My impression was that Diana had blue eyes…they were bright—ah, I read they were brown. But they shimmered as though they were blue.
We weren’t much in touch after that—Christmas cards for awhile–both of us dug deep into our lives. But Diana’s presence has never left me.
It was another handful of years before Diana Kennedy was awarded an Order of the British Empire from the monarch of the country in which she was born. Overdue.
She was ninety-nine when she took her leave. Damn stupid not to hang in there for the centenary. Except you know, I’m sure Diana didn’t give a fig about such things. That would be a stupid person’s goal (such as yours truly’s).
If there is a heaven and should I squeak through those gates, it would be delightful to see Diana Kennedy again. I hope there’s a sink for us to prepare vegetables at. (Is that a sentence?) A heavenly sink, what fun.
Well, yesterday grandson Cameron and I baked Zola’s Sumac, Lime, and Olive Oil Cake. Delectable. Cameron did most of putting it together—one bowl. Yum. The recipe will be online very soon for you to enjoy.
Then here’s to young Zola Gregory and her quest to elevate the unusual, the amusing, the delicious. Always a place at the table for that.
I am grateful for a new kindred spirit lighting my life.
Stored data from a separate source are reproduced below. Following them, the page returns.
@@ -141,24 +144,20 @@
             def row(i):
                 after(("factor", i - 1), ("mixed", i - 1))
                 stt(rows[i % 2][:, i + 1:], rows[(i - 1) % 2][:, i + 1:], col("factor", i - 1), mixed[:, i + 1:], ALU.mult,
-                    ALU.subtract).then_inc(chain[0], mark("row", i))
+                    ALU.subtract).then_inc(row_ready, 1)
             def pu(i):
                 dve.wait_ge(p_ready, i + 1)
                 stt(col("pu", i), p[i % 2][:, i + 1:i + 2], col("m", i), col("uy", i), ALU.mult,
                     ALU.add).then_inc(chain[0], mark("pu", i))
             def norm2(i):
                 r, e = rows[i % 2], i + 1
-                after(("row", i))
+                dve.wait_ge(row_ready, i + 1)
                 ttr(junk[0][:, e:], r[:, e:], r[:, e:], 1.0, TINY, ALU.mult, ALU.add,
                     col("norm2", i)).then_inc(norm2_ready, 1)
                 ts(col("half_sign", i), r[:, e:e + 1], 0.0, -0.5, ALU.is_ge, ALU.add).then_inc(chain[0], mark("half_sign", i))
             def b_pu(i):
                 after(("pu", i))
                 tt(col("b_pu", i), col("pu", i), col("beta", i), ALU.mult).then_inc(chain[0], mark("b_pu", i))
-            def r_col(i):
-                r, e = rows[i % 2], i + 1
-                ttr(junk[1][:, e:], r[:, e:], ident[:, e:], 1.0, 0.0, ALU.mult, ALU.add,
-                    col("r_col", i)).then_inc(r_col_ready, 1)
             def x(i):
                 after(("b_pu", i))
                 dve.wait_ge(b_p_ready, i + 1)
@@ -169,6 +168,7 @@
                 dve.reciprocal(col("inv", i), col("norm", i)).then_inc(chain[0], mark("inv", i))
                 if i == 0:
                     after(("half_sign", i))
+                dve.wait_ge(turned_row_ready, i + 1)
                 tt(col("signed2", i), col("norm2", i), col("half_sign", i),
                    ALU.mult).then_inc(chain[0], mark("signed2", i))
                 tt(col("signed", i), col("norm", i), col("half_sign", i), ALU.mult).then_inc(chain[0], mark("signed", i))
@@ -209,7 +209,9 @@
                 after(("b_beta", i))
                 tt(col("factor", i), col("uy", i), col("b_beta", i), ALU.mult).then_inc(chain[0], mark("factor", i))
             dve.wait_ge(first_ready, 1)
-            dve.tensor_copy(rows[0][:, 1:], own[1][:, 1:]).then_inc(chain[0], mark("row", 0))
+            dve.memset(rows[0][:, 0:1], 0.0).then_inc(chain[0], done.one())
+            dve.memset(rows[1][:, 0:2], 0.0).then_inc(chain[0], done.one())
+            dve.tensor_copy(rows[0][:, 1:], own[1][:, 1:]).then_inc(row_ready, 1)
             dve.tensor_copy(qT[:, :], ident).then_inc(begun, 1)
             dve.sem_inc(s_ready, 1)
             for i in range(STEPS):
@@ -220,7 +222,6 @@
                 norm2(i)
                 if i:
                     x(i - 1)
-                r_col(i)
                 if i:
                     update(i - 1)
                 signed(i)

* From “Road Tripping with Diana Kennedy” by Tejal Rao, The New York Times, May 21, 2019.

4 Comments. Leave new

  • How many thank yous , praises, appreciations May to buzz your way? bea ….the delighted

    Reply
  • Wonderful, wonderful Sylvia – I will be forever grateful to Zola Gregory (article of 7 August 2022) for leading me to your blog! Excited to be in my 80th year, I am looking forward to heading onwards with your blog as company, inspiration, pick-me-up and general source of delight. Thank you, and HOORAY from lucky Elizabeth

    Reply
    • Ohmygoshesandgollies Elizabeth…you take my breath away. Thank you for your generous comments. Now that we’re connected, I’d be so happy to hear from you…particularly any thoughts about this aging process. I’m just about to write one this morning…so much to contemplete, eh? Again, my thanks.